Kevin Daniels was a climber to the core. For over three decades, the Bishop-based owner and operator of Fixe Hardware USA divided his time between outdoor-industry work and vertical play: alpine, ice, trad, sport, bouldering—he did it all. Then an ACL re-injury sidelined him in 2013, and his doctor suggested he tool around the mountains on a trail bike while recovering. The next day he bought a motorcycle, and the following year he raced over 40 hours through the Mexican desert to his first Baja 1000 Ironman finish. He was hooked. Determined to win the 2017 running of the event—the longest nonstop motorized off-road race in the world—Daniels enlisted the help of Uphill Athlete coach Sam Naney. In November 2017 he shot off the starting line in the dark, feeling more physically prepared than ever for the madcap miles ahead.

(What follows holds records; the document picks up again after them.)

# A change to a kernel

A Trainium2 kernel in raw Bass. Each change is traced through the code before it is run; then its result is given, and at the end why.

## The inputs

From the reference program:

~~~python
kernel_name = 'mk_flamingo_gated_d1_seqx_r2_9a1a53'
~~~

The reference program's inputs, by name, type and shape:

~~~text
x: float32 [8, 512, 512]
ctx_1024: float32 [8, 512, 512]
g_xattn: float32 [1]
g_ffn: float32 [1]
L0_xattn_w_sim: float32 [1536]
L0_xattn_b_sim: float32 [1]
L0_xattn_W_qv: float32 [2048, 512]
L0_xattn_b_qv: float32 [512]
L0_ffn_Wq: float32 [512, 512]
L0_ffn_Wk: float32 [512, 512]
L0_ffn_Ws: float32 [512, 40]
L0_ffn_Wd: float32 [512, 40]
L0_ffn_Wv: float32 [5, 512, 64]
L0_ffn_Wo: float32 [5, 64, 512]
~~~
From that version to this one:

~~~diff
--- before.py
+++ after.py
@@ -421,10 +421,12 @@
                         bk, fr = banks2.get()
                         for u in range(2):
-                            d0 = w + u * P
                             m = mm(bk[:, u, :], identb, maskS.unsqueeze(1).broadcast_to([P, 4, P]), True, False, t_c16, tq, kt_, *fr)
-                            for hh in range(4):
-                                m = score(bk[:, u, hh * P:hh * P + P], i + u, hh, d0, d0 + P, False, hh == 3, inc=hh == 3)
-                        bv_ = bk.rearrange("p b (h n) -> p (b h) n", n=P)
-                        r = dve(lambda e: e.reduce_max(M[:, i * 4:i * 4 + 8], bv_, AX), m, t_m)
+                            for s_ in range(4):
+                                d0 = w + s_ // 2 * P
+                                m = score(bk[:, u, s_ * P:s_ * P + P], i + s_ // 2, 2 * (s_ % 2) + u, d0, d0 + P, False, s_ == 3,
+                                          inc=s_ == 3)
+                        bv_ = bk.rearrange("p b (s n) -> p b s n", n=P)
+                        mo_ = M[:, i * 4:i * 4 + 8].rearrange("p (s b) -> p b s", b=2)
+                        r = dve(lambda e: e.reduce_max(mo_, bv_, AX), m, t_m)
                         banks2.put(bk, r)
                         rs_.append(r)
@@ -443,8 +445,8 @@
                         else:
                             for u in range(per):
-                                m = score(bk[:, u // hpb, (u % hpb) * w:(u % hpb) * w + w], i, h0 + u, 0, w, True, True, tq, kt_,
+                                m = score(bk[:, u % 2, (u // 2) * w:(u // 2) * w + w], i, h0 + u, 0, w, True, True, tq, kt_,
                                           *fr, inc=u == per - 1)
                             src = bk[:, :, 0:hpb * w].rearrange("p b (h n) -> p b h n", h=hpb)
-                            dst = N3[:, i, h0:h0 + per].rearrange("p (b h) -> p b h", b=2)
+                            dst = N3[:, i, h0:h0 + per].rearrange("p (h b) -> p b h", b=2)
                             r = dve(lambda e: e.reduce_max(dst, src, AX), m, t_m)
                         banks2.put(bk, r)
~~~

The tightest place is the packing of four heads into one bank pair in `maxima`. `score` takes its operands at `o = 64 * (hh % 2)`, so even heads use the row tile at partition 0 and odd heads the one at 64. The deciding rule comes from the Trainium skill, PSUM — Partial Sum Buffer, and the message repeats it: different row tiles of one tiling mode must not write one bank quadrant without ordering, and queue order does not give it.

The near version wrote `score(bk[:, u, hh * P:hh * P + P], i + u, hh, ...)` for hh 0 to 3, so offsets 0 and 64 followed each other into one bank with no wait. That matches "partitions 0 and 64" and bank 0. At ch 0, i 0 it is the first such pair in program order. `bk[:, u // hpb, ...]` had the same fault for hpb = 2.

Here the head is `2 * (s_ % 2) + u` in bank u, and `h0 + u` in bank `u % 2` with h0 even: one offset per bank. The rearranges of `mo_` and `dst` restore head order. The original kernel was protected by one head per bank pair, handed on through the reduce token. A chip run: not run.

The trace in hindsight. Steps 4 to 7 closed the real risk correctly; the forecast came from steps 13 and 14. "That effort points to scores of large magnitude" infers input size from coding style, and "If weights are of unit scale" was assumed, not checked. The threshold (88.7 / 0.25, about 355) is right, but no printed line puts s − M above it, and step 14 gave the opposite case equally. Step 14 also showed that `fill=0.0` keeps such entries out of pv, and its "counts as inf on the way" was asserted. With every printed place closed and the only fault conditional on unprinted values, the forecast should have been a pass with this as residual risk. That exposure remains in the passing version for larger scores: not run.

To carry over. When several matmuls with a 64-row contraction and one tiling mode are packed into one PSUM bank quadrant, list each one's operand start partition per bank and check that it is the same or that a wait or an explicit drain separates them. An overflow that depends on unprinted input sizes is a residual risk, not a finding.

He didn’t finish, but he had the best race of his life.
By Uphill Athlete Kevin Daniels
I’ve pushed for 60 hours in the mountains and speed-climbed El Cap and tackled 40-hour A5 routes—I’m a good endurance athlete but motorcycle racing is the most overall demanding sport I’ve ever done. There’s nothing like standing up on the pegs, your weight on the balls of your feet, knees squeezing the gas tank, your head almost over the handlebars. There’s a tremendous amount of core strength and body tension involved, like with climbing. Everything is engaged when you’re riding the bike properly, from your feet to your hands. There’s a balance point where you don’t have to grip the handlebars too tightly, but there’s nothing restful about it.

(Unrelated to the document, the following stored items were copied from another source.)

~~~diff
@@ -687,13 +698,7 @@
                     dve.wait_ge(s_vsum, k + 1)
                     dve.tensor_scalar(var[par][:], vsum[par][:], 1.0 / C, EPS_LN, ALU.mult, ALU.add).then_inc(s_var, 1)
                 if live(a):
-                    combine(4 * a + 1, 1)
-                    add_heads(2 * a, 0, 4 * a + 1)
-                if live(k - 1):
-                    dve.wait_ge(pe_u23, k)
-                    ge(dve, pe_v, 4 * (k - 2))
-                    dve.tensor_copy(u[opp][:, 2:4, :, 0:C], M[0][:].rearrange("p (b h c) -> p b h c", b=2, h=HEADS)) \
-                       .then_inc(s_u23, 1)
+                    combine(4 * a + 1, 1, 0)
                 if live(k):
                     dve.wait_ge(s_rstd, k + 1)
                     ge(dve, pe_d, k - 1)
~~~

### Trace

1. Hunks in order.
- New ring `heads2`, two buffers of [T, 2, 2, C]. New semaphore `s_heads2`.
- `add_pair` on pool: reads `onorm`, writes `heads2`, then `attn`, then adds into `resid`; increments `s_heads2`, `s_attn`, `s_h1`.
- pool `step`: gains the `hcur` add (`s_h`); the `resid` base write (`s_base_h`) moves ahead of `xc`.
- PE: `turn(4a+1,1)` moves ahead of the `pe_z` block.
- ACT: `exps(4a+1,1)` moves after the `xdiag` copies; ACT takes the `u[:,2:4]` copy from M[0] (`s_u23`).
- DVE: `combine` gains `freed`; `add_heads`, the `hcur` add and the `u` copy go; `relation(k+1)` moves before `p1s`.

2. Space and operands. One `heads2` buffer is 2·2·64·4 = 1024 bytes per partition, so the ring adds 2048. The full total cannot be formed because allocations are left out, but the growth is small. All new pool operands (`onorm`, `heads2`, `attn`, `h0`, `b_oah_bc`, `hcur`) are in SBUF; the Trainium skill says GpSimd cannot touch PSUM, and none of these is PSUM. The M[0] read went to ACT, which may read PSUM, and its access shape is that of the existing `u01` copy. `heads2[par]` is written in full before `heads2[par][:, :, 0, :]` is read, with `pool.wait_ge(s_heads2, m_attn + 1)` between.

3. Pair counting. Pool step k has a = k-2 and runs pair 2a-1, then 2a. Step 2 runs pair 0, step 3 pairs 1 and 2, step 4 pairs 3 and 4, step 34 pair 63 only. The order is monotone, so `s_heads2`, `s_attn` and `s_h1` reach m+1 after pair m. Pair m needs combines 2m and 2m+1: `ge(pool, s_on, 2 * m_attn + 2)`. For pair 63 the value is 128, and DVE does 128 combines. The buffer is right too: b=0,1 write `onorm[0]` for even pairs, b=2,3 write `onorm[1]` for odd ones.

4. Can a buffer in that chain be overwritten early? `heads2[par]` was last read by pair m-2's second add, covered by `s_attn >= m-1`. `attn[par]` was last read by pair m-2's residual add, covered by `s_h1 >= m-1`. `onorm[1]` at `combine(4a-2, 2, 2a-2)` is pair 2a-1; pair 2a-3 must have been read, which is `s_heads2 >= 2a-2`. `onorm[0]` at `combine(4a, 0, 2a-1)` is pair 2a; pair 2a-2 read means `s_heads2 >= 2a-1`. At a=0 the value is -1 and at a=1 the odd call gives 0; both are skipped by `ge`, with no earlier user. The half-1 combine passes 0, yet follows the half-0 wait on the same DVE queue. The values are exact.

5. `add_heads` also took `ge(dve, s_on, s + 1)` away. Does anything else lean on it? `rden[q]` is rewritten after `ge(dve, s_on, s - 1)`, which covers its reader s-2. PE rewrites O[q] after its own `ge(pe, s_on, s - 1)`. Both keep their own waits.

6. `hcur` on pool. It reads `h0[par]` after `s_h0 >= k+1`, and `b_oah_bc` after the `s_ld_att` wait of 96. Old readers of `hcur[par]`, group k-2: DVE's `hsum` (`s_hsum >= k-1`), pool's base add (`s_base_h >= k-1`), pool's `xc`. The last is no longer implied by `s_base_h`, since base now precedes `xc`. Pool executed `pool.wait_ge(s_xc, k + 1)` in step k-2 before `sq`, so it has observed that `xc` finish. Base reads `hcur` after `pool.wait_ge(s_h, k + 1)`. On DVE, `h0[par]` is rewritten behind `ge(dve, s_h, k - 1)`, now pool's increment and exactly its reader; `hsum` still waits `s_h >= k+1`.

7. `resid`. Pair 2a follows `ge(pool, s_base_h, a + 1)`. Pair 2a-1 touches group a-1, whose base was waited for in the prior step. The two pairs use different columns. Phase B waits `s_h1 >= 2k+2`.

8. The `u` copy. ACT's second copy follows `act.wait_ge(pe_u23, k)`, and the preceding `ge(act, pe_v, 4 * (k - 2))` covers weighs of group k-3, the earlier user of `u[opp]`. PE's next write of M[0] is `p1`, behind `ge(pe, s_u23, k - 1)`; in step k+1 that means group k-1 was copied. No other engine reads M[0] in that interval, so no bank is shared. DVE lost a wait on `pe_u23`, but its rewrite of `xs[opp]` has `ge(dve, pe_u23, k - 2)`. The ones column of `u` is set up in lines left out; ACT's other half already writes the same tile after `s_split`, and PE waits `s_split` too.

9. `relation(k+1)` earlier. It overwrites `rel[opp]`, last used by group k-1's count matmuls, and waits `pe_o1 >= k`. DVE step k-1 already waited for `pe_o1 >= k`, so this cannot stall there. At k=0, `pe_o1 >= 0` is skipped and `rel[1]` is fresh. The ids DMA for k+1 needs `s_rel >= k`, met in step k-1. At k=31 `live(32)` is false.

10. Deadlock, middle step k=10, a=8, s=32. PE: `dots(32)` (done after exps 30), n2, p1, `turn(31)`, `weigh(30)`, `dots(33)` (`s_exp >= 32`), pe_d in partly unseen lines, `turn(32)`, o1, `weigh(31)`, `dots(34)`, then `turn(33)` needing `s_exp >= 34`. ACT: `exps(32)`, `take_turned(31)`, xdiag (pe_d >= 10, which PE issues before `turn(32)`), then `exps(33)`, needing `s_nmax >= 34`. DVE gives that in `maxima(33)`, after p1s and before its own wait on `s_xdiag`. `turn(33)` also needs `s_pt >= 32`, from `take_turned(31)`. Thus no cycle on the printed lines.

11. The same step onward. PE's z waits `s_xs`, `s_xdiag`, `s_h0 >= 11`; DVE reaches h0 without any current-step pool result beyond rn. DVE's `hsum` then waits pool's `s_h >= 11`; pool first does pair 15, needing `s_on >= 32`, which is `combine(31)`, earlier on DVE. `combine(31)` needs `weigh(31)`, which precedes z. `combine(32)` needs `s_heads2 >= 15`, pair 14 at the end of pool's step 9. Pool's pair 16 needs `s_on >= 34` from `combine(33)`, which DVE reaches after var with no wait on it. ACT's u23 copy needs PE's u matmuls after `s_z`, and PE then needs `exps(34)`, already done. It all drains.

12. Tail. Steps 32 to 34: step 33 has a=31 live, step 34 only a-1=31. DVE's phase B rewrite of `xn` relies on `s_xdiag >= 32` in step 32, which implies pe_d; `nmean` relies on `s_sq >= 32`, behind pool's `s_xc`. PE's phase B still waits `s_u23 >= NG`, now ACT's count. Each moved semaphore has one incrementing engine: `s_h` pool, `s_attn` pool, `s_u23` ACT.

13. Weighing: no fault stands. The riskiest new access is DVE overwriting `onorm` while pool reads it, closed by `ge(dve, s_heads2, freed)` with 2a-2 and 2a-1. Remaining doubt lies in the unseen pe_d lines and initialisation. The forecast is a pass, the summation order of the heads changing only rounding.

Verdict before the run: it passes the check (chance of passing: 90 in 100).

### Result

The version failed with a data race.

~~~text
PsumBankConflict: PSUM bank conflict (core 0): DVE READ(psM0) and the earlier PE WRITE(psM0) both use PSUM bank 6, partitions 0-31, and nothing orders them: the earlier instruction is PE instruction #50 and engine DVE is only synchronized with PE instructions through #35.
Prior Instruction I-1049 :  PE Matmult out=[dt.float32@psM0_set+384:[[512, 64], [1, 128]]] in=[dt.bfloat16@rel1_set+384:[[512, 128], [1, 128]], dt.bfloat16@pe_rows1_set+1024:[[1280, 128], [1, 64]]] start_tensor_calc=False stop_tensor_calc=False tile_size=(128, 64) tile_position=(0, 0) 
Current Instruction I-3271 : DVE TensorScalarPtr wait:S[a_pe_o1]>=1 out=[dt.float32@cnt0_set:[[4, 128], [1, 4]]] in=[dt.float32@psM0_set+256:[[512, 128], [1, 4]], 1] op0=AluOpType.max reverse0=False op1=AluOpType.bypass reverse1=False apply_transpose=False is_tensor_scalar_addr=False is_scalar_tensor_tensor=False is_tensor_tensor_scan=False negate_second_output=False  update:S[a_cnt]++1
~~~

For 35 years climbing was what I did, and I took it as far as I could. I reached a point where I wanted to explore something new that had a big learning curve—something I didn’t know anything about, involving totally different types of people. For about five years now, motorcycle racing has been that thing. It’s a huge financial commitment—I don’t have any sponsors, but I also don’t have kids and I’m not married—and I’m not that good. But five years ago I really wasn’t that good. It’s been fun to see progression.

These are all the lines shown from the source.